Örneğin Rusya'nın bir askeri harekat başlatması halinde İdlib'ten Türkiye'ye yaşanacak Suriyeli sığınmacı akını riski, Erdoğan'ı Putin'i çok da kızdırmamaya zorluyor.
Bununla birlikte Rusya'nın Ukrayna'ya bir askeri müdahalede bulunması, Batılı ülkelerin buna sert yaptırımlarla karşılık vermesi, Erdoğan'ı tercih yapmaya zorlayabilir.
6. Batı Erdoğan'ı dışlıyor mu? Mesafeli tutuma, Erdoğan'ı Putin ile ortak paydada buluşturan tercihleri mi kaynaklık ediyor?
Ukrayna gerilimin tırmanmasıyla birlikte Batılı ülkeler arasında liderler düzeyinde yürütülen yoğun diplomasi trafiğinde Erdoğan'ın yer almaması dikkat çekiyor. ABD Başkanı Joe Biden, Ukrayna krizini görüşmek üzere pazartesi günü Almanya, Fransa, İngiltere, İtalya ve Polonya liderleri ile yaptığı video konferans görüşmesine, tıpkı daha önce yaptığı benzeri görüşmelerde olduğu gibi, Erdoğan'ı dahil etmedi.

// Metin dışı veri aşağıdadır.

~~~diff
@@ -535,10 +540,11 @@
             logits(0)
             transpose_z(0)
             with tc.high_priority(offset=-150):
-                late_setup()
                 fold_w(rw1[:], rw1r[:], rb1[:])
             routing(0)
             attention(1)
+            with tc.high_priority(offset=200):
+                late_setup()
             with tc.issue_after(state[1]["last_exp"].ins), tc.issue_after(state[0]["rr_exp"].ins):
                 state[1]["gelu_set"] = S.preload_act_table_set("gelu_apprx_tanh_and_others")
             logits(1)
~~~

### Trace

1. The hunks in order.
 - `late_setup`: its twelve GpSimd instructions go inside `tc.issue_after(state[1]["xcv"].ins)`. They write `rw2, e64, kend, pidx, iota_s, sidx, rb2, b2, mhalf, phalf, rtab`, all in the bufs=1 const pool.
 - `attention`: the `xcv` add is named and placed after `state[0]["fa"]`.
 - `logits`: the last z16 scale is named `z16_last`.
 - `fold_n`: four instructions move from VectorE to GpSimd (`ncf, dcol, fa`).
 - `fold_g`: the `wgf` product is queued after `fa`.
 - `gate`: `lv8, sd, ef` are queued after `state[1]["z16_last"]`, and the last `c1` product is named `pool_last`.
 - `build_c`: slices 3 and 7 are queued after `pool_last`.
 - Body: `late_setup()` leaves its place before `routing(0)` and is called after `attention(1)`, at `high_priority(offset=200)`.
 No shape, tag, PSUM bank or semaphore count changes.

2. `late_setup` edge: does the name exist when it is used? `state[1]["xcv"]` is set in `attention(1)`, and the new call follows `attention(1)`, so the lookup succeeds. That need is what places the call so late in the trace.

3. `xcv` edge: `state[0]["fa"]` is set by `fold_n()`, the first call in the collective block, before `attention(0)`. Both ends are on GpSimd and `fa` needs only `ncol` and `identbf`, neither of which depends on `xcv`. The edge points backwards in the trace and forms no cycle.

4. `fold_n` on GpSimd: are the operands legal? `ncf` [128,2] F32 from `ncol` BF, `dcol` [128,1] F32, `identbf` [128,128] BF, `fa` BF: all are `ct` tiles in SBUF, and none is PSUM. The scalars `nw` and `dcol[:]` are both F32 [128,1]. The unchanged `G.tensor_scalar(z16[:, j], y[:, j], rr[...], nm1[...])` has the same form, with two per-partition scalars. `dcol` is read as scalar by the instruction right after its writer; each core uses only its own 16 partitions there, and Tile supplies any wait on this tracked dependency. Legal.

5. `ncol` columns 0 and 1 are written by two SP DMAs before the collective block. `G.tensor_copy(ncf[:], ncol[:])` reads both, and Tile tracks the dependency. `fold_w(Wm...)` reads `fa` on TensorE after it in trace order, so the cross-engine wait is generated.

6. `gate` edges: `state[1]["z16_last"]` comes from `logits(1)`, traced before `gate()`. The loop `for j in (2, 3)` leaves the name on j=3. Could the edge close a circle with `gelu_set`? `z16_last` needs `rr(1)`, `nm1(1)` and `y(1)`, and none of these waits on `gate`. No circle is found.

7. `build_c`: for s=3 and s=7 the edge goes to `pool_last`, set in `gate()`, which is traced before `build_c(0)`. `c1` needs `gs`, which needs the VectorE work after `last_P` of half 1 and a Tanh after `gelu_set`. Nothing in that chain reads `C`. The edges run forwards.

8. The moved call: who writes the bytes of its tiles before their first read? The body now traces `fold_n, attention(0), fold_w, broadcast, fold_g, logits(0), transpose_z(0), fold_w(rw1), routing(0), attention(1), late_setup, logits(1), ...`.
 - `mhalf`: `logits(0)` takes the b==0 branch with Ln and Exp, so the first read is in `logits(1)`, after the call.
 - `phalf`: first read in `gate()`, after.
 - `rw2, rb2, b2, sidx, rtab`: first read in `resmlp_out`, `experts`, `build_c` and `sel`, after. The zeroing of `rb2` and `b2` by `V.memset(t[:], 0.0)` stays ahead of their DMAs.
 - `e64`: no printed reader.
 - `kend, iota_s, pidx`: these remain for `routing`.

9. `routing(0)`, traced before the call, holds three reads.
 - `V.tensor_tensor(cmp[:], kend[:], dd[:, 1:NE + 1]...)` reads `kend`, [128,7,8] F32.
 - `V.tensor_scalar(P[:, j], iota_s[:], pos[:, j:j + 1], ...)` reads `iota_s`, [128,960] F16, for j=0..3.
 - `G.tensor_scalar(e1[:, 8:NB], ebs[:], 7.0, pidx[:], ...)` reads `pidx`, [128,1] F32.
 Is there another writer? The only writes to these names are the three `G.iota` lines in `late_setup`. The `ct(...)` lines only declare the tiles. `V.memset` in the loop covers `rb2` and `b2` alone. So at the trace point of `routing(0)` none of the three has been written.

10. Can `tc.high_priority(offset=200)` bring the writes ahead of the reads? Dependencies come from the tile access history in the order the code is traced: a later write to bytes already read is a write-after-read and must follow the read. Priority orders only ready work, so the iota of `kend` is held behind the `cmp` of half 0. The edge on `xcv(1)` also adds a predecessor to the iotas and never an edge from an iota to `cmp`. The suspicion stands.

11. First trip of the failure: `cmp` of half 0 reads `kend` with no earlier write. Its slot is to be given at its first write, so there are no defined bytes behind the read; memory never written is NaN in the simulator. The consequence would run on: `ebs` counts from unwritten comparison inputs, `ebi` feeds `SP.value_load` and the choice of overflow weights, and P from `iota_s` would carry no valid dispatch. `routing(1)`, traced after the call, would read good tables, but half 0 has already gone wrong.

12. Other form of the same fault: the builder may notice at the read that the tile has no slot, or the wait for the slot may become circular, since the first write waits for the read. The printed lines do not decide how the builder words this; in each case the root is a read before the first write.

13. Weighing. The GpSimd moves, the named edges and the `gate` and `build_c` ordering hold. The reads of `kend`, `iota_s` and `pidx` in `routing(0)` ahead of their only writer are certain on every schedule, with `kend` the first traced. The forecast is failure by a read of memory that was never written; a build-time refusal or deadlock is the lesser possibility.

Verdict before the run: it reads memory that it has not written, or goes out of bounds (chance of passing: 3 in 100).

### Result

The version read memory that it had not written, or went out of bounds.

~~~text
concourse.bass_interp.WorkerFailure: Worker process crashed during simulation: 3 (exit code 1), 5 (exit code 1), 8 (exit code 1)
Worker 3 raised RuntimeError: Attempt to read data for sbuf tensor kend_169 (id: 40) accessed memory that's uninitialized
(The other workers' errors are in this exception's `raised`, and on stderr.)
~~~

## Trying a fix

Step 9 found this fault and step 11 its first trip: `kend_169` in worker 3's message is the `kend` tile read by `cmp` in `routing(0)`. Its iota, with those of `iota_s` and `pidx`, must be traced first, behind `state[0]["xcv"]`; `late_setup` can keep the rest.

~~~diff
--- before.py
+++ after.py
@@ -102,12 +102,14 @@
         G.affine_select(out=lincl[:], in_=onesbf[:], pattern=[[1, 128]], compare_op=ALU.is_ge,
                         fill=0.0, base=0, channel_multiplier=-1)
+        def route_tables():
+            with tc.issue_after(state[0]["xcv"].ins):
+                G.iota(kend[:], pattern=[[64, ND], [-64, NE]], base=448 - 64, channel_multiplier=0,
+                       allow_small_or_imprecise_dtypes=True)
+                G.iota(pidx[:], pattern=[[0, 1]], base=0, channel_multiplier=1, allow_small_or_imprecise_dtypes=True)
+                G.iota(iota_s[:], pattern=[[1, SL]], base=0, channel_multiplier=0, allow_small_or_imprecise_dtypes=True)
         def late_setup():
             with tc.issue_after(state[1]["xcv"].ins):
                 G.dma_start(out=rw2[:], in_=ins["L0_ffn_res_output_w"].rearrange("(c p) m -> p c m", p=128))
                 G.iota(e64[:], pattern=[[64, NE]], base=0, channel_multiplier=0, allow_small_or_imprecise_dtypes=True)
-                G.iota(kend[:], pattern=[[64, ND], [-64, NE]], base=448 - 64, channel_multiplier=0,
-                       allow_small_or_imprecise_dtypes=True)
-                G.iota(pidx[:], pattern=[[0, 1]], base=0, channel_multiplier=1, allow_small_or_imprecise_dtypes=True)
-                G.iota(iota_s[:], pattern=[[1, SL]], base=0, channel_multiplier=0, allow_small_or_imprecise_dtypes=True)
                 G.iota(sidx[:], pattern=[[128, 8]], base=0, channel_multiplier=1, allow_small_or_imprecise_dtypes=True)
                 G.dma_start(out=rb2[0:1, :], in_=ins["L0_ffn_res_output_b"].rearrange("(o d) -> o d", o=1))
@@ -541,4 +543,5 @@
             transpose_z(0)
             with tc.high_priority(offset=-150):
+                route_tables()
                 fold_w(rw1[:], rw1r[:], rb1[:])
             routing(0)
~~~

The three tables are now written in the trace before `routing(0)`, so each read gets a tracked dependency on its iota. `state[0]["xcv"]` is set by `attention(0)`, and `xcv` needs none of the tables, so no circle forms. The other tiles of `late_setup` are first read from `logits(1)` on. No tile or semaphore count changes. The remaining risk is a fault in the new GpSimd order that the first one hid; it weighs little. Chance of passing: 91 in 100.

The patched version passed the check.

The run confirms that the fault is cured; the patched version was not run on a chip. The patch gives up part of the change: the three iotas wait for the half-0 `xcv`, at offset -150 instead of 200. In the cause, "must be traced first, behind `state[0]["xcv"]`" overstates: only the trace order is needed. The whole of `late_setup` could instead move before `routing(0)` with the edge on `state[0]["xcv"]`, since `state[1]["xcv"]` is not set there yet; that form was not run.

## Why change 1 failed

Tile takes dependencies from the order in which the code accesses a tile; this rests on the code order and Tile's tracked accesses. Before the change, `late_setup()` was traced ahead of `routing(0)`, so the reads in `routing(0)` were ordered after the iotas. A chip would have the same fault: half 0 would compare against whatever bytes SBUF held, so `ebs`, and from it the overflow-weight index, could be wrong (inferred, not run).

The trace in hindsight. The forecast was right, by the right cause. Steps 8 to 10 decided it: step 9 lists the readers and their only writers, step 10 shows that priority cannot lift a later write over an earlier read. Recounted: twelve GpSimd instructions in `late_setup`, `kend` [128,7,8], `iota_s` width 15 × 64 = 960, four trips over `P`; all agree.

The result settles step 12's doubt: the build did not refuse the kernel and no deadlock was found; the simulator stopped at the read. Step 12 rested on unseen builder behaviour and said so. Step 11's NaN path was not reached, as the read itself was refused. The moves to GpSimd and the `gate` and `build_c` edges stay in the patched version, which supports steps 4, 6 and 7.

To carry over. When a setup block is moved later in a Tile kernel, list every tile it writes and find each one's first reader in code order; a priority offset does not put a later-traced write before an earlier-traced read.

NATO'nun en büyük ordularından birine sahip olan, Karadeniz'e kıyısı bulunan ve gelişmelerden en çok etkilenen ülkelerden olan Türkiye'nin bu toplantıya davet edilmemesi, dikkat çekici bulunuyor.
Erdoğan'ın son yıllarda, Putin ile yakın diyalogu, Rusya ile savunma sanayi alanındaki işbirliği adımları, Batılı ülkelerle çıkardığı krizler, tartışmalı dış politika hamlelerinin bunda etkili olduğu belirtiliyor. Batılı gözlemciler, ABD yönetimi ve müttefiklerinin, Erdoğan ile Putin arasındaki yakın diyaloğa kuşkuyla yaklaştıklarını belirtirken, bunun Türkiye'ye yönelik mesafeli tavrı da beraberinde getirdiğini dile getiriyorlar.
Türkiye ve Rusya, Libya'dan Suriye'ye ve Kafkaslara uzanan bir çok ihtilaf bölgesinde rekabet içinde olsalar da, çoğu zaman aralarında uzlaşma arayarak nüfuzlarını korumaya devam etmeye çabalıyor, özellikle de ABD ve diğer batılı ülkelerin bu coğrafyalarda etkide bulunmasını önlemeye çalışıyorlar. Hem Putin hem Erdoğan'ın, Batı karşıtı söylemlerinin benzeştiği, ülkelerini yönetme şeklinin de Batı'nın liberal demokratik ilkeleriyle çatıştığı vurgulanıyor.
ABD yönetiminin Erdoğan'a mesafeli tutumunda, Türkiye'de son dönemde artan anti-demokratik uygulamalar ve Erdoğan'ın yönetim anlayışının giderek Putin'le benzeşmesinin de etkili olduğu ifade ediliyor.
Rusya Devlet Başkanı Putin'in ise Türkiye'nin Batılı müttefikleriyle sorunlar yaşamasından memnuniyet duyduğu, Moskova-Ankara hattında zaman zaman yaşanan gerilimlere rağmen Erdoğan ile diyaloğunu koparmamaya özen gösterdiği, bu yolla NATO'yu zayıflatmayı umduğu yorumları yapılıyor.